Sengketa Tanah Waqaf di Malang: Eks Dosen UIN Imam Muslimin Vs Tetangga Makin Memanas

Table of Contents

 

Jatimku.com - Malang. Perseteruan antara mantan dosen UIN Malang, Imam Muslimin, dengan tetangganya Sahara, kembali mencuat ke publik. Konflik terbaru ini berpusat pada sebidang tanah di kawasan Joyogrand Kavling Depag III Atas, Kelurahan Merjosari, Kecamatan Lowokwaru, Kota Malang, yang diklaim oleh Imam sebagai tanah waqaf untuk fasilitas umum (fasum).

Baca juga : Heboh! Dosen UIN Malang Terekam Berguling-Guling Saat Berselisih dengan Warga

Lewat unggahan video di akun Instagram pribadinya, @mohammad_imam_muslimin, Imam menegur Sahara terkait pemasangan pagar bambu di depan rumahnya, yang disebut berdiri di atas tanah waqaf.

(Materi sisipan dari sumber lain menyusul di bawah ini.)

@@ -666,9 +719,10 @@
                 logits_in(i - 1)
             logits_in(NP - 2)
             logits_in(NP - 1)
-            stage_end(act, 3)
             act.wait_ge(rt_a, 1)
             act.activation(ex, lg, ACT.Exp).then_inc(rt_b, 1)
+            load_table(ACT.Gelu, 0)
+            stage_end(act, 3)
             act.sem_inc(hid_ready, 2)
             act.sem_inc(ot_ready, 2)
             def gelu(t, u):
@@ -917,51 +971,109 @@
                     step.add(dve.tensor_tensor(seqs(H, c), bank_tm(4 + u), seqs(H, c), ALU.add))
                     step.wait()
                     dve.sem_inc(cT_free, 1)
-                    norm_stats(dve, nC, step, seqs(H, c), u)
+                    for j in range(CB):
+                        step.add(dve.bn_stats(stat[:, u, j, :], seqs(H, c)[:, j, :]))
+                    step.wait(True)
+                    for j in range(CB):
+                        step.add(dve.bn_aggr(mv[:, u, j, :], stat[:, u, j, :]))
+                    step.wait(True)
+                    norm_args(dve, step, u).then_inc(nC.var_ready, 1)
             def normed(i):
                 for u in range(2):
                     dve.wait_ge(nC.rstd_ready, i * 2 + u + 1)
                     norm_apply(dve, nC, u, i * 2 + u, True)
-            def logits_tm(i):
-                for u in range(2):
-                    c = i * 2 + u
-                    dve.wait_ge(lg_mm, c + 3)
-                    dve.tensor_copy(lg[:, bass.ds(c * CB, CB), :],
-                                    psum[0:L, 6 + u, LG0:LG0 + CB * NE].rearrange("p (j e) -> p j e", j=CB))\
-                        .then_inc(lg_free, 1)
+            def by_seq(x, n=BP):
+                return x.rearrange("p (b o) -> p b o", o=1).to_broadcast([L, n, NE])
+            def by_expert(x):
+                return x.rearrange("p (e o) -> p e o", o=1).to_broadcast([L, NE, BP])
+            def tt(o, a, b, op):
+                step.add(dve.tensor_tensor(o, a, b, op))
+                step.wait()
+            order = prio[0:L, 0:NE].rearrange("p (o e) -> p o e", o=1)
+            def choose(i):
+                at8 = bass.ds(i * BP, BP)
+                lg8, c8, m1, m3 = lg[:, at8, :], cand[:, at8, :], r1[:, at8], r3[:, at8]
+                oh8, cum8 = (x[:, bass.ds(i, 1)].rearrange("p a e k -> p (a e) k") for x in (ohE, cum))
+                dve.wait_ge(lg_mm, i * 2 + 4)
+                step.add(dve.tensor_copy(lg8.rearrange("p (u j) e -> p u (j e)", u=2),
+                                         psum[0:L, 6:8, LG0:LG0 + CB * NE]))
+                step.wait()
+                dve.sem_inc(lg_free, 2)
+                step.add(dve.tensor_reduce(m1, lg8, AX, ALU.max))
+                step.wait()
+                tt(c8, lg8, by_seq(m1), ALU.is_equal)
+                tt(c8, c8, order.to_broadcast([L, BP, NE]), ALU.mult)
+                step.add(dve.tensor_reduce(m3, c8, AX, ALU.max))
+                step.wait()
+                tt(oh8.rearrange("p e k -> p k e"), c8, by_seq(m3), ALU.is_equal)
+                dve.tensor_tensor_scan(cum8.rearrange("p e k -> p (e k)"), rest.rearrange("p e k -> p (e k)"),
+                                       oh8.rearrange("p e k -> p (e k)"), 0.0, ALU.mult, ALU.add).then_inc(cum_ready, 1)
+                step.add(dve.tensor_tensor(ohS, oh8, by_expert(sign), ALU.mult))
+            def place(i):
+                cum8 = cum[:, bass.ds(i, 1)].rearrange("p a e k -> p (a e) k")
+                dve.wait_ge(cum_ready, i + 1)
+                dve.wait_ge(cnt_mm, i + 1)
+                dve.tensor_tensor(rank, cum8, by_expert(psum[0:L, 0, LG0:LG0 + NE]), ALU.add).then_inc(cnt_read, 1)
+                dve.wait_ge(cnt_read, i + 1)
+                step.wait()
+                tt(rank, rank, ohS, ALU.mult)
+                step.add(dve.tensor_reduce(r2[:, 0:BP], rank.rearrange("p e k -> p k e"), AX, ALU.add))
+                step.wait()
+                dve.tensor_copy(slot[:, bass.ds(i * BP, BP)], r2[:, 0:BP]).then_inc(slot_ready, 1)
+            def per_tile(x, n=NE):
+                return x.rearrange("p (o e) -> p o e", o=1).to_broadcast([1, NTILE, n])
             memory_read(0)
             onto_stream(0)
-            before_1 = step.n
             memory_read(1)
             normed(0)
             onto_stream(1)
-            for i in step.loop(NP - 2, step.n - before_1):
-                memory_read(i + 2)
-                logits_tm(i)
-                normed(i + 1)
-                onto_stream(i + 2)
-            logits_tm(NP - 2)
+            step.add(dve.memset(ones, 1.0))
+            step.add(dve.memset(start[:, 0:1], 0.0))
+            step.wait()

"Ini tanah tak waqafkan untuk fasum. Anda boleh lewat, tapi pakai aturan," ujar Imam dalam video yang diunggah dan dilihat oleh detikJatim pada Rabu (24/9/2025).

Di lokasi terllihat pagar bambu berdiri berdampingan dengan akses jalan depan rumah Imam. Imam mendesak agar pagar tersebut segera dipindahkan ke sisi utara.

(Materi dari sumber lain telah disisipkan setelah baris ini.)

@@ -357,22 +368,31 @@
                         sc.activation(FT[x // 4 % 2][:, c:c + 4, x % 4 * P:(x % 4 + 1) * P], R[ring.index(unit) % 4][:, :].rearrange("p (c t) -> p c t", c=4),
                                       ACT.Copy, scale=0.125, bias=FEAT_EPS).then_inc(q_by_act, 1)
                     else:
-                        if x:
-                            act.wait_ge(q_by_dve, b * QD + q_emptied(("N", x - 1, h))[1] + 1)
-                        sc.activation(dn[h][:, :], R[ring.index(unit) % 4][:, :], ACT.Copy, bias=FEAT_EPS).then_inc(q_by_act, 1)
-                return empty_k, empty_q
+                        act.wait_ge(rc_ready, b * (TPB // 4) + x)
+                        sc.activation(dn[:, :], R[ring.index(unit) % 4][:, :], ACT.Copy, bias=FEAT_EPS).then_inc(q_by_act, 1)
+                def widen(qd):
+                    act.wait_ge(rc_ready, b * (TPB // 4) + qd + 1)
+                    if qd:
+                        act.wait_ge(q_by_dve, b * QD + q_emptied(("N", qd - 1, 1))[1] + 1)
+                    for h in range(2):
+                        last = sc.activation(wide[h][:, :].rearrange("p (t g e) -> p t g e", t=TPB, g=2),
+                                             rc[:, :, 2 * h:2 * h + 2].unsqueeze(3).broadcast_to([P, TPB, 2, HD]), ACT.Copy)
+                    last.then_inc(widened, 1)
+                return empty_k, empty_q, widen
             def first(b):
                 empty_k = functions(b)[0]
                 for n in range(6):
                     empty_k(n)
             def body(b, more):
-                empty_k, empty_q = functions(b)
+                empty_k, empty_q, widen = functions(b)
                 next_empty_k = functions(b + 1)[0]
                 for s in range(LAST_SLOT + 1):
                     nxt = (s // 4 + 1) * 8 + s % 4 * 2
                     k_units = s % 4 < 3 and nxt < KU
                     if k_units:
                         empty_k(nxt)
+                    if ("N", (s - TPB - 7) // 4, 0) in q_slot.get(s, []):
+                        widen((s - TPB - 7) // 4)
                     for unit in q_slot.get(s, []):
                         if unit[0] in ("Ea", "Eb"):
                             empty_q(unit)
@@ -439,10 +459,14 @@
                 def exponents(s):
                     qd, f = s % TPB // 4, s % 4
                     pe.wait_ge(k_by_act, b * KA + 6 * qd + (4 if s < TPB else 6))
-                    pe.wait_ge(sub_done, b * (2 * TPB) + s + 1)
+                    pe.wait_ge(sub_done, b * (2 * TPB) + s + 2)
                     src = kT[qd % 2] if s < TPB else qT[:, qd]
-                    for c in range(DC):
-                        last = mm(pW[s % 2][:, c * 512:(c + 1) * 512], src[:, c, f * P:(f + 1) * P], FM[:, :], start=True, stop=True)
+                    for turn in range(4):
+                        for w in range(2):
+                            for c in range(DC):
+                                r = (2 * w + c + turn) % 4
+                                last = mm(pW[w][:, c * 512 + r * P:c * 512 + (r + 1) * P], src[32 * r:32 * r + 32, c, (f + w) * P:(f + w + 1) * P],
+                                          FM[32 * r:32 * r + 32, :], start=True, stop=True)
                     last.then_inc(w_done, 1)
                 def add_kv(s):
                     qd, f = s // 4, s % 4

"Tolong ini (pagar bambu) segera digeser. Karena ini buat jalan, bukan untuk pagar kambing," tambahnya.

Istri Imam, Rosida Vignesvari, saat dikonfirmasi melalui pesan WhatsApp, menegaskan bahwa tanah di depan rumahnya adalah milik mereka yang dibeli pada tahun 2007 dan telah disedekahkan sebagai jalan umum. Ia menyayangkan tindakan Sahara yang mendirikan pagar di atas tanah tersebut.

"Intinya, Pak Imam Muslimin keberatan jika pagar didirikan di tanah yang kami sedekahkan untuk jalan," jelas Rosida.

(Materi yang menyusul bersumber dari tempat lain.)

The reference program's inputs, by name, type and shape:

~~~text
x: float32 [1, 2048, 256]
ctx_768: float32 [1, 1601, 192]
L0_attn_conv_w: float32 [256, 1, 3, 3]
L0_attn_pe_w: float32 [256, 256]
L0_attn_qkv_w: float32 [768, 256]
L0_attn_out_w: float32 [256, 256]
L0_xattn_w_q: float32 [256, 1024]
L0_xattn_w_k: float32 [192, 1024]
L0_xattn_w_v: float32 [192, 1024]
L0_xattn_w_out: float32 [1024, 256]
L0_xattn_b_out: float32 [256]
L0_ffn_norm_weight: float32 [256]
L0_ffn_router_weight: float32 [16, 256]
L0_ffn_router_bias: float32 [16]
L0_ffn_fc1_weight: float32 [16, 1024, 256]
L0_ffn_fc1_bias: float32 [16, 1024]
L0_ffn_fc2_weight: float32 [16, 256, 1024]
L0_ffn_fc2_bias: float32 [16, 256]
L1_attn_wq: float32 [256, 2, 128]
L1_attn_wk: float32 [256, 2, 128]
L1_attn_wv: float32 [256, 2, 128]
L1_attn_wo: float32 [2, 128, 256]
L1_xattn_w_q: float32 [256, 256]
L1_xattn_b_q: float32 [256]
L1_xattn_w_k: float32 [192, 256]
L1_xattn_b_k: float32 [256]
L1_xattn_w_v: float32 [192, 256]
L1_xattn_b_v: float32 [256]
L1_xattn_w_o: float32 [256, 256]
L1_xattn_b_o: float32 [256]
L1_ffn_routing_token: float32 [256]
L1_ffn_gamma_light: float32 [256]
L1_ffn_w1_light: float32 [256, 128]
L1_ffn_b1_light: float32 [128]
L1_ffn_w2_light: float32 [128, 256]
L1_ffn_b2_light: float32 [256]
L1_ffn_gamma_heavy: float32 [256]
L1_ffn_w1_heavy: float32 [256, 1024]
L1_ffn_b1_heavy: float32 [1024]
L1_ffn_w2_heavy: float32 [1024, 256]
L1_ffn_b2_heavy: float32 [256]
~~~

Baca juga : Prabowo di PBB: Solusi Dua Negara Kunci Akhiri Krisis Kemanusiaan di Gaza

Menurutnya, saat membeli tanah dari pengembang pada 2007, ada permintaan agar sebagian tanah disumbangkan untuk pelebaran jalan karena akses masuk kavling yang sebelumnya hanya setapak dan sempit.

"Dulu tahun 2007 waktu beli tanah ke pengembang bilang kepada saya supaya sedekah jalan. Karena jalan masuk ke kavling hanya setapak dan sempit. Jadi jalan di depan rumah kami itu adalah tanah yang kami beli," bebernya.

Rosida juga menyoroti bahwa pagar bambu tersebut didirikan oleh tukang bangunan yang bekerja di rumah Sahara dan suaminya, Sopian, sekitar Kamis pekan lalu.

Ia menambahkan bahwa area tersebut sempat dijadikan tempat parkir kendaraan oleh Sahara, termasuk mobil rental dan kandang hewan ternak, yang menurutnya tidak sesuai dengan fungsi awal tanah sebagai jalan umum.

Sementara itu, Sahara memberikan versi yang berbeda. Ia menegaskan bahwa tanah yang dipermasalahkan bukan milik Imam Muslimin dan menyebut bahwa dirinya telah menempati kawasan tersebut selama hampir lima tahun, lebih dulu dari Imam yang baru tinggal sekitar satu tahun.

"Kami ada bukti dan keterangan pemilik, bahwa tanah itu bukan milik dia (Imam Muslimin) dan tanah tersebut ada yang punya bukan tanah waqaf," tegas Sahara saat dikonfirmasi secara terpisah.


Sahara juga menyatakan bahwa pihaknya memiliki legalitas serta keterangan yang menunjukkan bahwa akses jalan tersebut tidak termasuk dalam kepemilikan atau waqaf dari Imam Muslimin.

Kasus sengketa tanah seperti ini seringkali memicu konflik antarwarga. Demi menjaga kondusivitas lingkungan, disarankan agar kedua belah pihak segera melakukan mediasi dengan pihak kelurahan atau Badan Pertanahan Nasional (BPN) guna memastikan status hukum tanah yang disengketakan.

Apalagi, jika benar tanah tersebut sudah disedekahkan atau diwaqafkan, semestinya ada dokumen resmi atau sertifikat waqaf yang bisa dijadikan acuan.

Kasus ini kini menjadi perhatian warga sekitar dan publik berharap agar polemik ini dapat diselesaikan secara damai dan berdasarkan hukum yang berlaku.